Still, the maneuvering over Medicare has been a quiet presence in recent weeks and is certain to flare when Democrats turn anew to the issue.
Democrats At Risk?
In the interim, some Democrat strategists express concern that vulnerable lawmakers needlessly exposed themselves to potential political harm by voting to roll back private Medicare, only to have the measure sidetracked.
Rep. Steny Hoyer, the House majority leader, rejected that contention. 'I don't think we put any member at risk,' Hoyer, D-Md., said.
First-term Rep. Jason Altmire, D-Pa., attacked for supporting the bill, was satisfied with his vote afterward.
'You have to make tough choices to move the ball forward,' he said, citing the need to prevent a cut in Medicare payments to doctors.
House Republicans previewed a possible campaign season line of attack. Their campaign committee ran an ad in a weekly newspaper in Altmire's district. Older people 'could lose preventative care, face higher out of pocket costs for their stays and pay more for their prescription drugs,' it said.
Said Altmire: 'I'm not excited politically for the opportunity for an opponent' to use the issue.
Statistics compiled by the Center for Responsive Politics show that the health service-HMO industry has made more than $8 million in campaign donations from 2005 to 2006. Republicans got 60 percent of the money.
Ideology and Politics
At its heart, the struggle over Medicare touches on ideology as well as politics.
Many Democrats vehemently oppose GOP-driven changes in Medicare in recent years that revitalized a private Medicare market for insurance companies.
More than 8 million older people are enrolled for private coverage, about 18 percent of the total Medicare population. The share is expected to rise to 22 percent by next year.
The government pays an estimated $112 on Medicare patients in private coverage for every $100 it spends on the traditional program. Critics say the private alternative is wasteful. Supporters argue it often provides benefits such as vision care that are unavailable in government-run Medicare.
House Democrats decided to eliminate that $12 difference gradually, assuming that many plans would disappear and people would return to government-run coverage.
Outside interests on both sides quickly enlisted Democratic strategists and lobbyists for help with the new majority.
United Health Group circulated a memo from prominent Democratic pollster Mark Mellman.
'A vote to cut Medicare Advantage will elicit major negative political consequences,' he predicted.

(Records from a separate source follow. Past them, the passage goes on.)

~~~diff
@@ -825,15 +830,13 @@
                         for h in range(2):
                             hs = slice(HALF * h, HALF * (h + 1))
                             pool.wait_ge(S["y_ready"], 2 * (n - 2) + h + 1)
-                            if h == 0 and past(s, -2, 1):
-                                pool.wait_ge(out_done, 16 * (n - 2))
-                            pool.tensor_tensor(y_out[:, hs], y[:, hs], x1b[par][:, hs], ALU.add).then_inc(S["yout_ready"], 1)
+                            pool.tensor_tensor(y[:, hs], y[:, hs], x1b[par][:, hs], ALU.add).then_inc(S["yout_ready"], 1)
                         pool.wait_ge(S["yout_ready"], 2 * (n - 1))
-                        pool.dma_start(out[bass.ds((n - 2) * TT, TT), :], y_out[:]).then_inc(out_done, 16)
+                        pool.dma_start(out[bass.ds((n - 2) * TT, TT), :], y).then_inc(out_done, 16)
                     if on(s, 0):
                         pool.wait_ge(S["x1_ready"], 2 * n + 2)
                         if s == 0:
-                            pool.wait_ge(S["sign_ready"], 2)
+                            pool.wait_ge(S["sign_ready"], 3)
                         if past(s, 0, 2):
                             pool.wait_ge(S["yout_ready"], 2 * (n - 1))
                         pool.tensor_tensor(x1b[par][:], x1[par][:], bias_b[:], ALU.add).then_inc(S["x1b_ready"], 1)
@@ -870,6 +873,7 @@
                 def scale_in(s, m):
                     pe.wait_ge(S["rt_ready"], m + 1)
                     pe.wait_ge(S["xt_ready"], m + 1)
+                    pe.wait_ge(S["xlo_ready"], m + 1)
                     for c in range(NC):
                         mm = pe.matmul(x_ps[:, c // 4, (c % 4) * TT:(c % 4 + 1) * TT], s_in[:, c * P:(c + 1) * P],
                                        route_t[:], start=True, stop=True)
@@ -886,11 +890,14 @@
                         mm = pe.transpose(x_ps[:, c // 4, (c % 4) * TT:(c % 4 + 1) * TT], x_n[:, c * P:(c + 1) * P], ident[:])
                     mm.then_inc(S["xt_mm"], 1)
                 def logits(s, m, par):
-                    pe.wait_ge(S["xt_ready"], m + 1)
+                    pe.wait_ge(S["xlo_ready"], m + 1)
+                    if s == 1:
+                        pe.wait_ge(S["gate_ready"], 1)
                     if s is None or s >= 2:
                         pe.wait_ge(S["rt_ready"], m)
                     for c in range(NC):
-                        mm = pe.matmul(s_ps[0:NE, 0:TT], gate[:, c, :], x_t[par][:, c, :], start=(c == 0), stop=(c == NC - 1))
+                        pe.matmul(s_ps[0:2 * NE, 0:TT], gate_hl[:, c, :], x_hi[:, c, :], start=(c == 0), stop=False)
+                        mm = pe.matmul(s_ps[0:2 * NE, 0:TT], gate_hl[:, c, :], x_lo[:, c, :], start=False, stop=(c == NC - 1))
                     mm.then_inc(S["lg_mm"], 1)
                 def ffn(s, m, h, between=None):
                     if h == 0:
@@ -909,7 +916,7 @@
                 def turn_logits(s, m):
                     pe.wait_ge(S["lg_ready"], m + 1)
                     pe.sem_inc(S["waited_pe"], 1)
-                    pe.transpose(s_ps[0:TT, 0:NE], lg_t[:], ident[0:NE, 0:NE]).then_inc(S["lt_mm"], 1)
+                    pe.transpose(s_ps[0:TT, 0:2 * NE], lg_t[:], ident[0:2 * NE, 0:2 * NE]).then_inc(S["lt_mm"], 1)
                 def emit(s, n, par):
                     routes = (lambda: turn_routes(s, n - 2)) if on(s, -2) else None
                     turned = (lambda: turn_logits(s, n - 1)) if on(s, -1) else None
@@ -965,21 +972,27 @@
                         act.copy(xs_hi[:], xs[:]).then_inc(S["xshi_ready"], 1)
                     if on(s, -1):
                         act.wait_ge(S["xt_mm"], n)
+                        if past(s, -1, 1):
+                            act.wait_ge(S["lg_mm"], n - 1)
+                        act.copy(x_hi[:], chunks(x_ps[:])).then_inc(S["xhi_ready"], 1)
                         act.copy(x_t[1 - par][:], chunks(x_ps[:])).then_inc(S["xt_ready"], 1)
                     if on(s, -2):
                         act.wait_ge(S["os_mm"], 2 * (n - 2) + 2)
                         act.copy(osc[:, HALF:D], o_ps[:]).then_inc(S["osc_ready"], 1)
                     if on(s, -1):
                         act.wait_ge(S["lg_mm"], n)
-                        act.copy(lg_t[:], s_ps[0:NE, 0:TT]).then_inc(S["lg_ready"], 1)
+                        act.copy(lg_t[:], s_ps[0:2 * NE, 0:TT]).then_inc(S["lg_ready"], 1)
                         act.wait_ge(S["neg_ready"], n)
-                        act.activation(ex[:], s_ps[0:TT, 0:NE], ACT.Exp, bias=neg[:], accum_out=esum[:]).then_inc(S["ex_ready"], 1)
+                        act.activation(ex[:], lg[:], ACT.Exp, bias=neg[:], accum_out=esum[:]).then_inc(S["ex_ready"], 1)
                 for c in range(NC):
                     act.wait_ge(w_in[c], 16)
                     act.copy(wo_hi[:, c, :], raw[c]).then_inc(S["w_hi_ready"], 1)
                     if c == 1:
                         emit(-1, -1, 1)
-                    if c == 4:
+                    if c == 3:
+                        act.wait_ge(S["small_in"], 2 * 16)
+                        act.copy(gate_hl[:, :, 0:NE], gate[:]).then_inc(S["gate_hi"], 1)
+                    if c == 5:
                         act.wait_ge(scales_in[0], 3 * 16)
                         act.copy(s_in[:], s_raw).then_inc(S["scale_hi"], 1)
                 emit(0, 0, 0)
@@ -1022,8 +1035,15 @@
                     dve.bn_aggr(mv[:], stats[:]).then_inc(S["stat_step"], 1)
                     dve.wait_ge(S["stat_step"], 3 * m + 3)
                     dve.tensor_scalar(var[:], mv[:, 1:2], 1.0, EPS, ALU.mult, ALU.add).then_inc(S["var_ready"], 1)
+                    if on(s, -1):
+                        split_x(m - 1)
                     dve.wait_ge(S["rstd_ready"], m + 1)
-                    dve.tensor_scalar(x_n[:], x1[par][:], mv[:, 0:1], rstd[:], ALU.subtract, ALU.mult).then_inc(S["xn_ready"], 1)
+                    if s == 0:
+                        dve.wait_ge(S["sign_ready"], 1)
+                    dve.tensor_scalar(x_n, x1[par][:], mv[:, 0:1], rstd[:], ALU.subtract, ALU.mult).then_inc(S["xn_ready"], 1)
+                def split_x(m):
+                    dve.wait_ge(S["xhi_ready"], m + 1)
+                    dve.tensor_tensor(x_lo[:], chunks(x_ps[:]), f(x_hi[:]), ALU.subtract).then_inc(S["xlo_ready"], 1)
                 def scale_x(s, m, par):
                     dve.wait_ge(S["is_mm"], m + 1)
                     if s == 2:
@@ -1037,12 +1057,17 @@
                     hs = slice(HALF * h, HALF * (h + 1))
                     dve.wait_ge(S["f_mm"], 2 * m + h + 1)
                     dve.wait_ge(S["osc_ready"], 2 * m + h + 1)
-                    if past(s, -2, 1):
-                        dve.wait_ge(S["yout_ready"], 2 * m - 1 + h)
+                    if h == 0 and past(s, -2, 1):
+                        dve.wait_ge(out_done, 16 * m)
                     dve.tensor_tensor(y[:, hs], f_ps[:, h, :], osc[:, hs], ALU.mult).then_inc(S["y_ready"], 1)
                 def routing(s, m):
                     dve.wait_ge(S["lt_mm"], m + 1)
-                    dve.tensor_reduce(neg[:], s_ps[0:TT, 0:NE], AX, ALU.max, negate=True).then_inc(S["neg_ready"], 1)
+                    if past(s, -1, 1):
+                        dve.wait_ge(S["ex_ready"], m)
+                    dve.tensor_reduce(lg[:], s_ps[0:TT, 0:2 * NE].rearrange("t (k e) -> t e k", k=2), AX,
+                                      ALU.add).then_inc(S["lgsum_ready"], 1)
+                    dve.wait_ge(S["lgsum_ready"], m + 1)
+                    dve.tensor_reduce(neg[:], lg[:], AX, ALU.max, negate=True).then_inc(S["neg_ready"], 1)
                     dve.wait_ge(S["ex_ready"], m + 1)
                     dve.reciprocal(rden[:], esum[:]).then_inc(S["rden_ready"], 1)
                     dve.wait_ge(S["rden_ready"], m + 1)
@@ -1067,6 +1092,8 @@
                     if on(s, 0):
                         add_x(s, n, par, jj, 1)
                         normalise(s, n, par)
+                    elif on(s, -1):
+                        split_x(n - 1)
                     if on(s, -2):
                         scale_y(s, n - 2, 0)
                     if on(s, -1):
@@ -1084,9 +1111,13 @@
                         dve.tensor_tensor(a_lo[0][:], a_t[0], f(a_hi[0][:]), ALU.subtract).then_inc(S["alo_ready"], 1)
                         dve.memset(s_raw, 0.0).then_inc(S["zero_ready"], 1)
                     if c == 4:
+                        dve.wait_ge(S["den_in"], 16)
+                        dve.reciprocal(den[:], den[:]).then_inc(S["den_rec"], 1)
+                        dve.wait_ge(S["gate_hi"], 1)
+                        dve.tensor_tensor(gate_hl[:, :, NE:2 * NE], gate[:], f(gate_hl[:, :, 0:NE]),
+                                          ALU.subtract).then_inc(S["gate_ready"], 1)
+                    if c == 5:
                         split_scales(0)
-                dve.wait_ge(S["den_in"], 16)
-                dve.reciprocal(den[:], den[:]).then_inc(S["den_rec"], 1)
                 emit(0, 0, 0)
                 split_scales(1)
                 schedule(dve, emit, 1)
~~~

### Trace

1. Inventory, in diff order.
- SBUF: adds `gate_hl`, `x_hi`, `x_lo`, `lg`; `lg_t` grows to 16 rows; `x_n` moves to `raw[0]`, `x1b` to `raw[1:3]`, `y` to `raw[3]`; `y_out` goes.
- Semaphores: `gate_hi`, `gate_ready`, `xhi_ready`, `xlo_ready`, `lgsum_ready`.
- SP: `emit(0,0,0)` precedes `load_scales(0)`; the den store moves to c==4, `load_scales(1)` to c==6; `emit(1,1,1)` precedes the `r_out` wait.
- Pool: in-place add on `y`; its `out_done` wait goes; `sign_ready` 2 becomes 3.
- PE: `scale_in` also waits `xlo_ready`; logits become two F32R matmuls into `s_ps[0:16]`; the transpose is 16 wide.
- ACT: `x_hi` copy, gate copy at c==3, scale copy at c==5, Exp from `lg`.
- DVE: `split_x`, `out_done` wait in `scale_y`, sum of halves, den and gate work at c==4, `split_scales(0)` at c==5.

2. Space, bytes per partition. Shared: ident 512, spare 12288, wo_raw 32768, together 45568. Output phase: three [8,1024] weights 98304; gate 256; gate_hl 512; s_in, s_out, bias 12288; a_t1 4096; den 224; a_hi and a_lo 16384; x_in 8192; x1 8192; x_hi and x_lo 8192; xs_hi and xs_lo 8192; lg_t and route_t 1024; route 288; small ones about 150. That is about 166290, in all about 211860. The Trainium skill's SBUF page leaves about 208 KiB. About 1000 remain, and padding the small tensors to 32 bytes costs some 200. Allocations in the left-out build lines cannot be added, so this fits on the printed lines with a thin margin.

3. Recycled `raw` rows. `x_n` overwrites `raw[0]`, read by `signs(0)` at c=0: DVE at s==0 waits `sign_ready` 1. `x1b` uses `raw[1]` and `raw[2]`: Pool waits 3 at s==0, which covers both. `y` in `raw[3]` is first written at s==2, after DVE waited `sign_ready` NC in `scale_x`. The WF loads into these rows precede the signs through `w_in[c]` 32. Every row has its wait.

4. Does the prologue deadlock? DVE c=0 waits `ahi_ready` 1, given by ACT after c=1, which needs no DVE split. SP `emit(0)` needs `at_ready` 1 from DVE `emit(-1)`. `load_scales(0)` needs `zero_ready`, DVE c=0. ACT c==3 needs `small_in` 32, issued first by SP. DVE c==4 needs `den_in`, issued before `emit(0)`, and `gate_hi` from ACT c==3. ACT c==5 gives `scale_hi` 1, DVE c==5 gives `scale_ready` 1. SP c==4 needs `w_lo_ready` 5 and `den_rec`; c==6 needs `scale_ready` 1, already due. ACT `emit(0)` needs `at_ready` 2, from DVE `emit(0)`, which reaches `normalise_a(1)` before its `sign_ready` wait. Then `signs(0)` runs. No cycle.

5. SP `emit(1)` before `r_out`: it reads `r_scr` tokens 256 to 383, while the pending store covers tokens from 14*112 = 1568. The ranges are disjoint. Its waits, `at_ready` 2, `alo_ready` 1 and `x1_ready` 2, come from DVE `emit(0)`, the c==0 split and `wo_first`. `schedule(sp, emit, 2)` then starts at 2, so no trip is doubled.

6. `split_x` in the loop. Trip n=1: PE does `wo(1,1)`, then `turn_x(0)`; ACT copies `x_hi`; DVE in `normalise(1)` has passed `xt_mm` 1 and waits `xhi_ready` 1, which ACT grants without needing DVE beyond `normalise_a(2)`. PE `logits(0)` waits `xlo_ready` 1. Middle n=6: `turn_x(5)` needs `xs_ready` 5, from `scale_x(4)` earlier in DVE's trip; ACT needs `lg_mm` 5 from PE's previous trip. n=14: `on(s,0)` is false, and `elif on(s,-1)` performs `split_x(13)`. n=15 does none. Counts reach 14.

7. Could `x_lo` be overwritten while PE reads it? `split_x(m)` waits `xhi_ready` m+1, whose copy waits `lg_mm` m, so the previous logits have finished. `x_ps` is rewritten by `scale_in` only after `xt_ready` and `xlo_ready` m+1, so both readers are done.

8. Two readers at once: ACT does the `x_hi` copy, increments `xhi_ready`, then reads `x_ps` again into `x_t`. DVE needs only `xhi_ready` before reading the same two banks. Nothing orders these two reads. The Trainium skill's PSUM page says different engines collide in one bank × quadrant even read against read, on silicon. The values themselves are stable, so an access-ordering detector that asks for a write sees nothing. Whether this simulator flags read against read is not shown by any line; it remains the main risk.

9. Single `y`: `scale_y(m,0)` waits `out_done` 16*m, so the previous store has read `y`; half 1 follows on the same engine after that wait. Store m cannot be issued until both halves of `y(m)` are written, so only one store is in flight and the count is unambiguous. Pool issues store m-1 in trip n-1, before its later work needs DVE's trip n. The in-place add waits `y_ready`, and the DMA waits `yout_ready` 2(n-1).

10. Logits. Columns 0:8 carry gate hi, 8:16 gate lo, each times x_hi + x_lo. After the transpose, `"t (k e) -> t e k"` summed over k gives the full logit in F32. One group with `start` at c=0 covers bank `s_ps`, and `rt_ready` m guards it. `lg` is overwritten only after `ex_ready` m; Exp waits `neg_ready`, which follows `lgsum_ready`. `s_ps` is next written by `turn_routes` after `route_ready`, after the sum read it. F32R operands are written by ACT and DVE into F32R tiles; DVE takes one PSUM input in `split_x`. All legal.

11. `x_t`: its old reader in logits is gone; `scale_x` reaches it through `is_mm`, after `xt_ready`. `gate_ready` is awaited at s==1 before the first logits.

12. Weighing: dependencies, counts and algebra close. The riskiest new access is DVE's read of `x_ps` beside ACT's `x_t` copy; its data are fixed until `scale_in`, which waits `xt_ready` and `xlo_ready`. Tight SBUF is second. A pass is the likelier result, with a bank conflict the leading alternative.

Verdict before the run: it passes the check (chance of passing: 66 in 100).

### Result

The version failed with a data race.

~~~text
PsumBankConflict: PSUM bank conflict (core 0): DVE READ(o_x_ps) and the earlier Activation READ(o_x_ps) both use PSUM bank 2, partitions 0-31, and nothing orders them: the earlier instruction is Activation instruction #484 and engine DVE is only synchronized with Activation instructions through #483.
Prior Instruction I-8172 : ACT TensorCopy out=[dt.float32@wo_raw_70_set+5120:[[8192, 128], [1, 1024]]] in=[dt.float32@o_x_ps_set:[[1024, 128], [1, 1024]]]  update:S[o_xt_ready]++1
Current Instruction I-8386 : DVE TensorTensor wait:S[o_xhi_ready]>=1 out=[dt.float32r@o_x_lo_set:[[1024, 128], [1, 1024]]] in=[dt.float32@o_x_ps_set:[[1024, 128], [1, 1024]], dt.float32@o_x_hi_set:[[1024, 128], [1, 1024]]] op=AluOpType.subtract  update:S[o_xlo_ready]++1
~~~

He said 54 percent of Republicans, 66 percent of Democrats and 57 percent of swing independents believe 'cutting Medicare is a very convincing reason to vote against a candidate.'
Democrats lined up groups in support of their bill.
No endorsement loomed as important as the one bestowed by the AARP. Polling consistently shows older voters view the group as the most trustworthy source of information on issues such as Medicare and Social Security.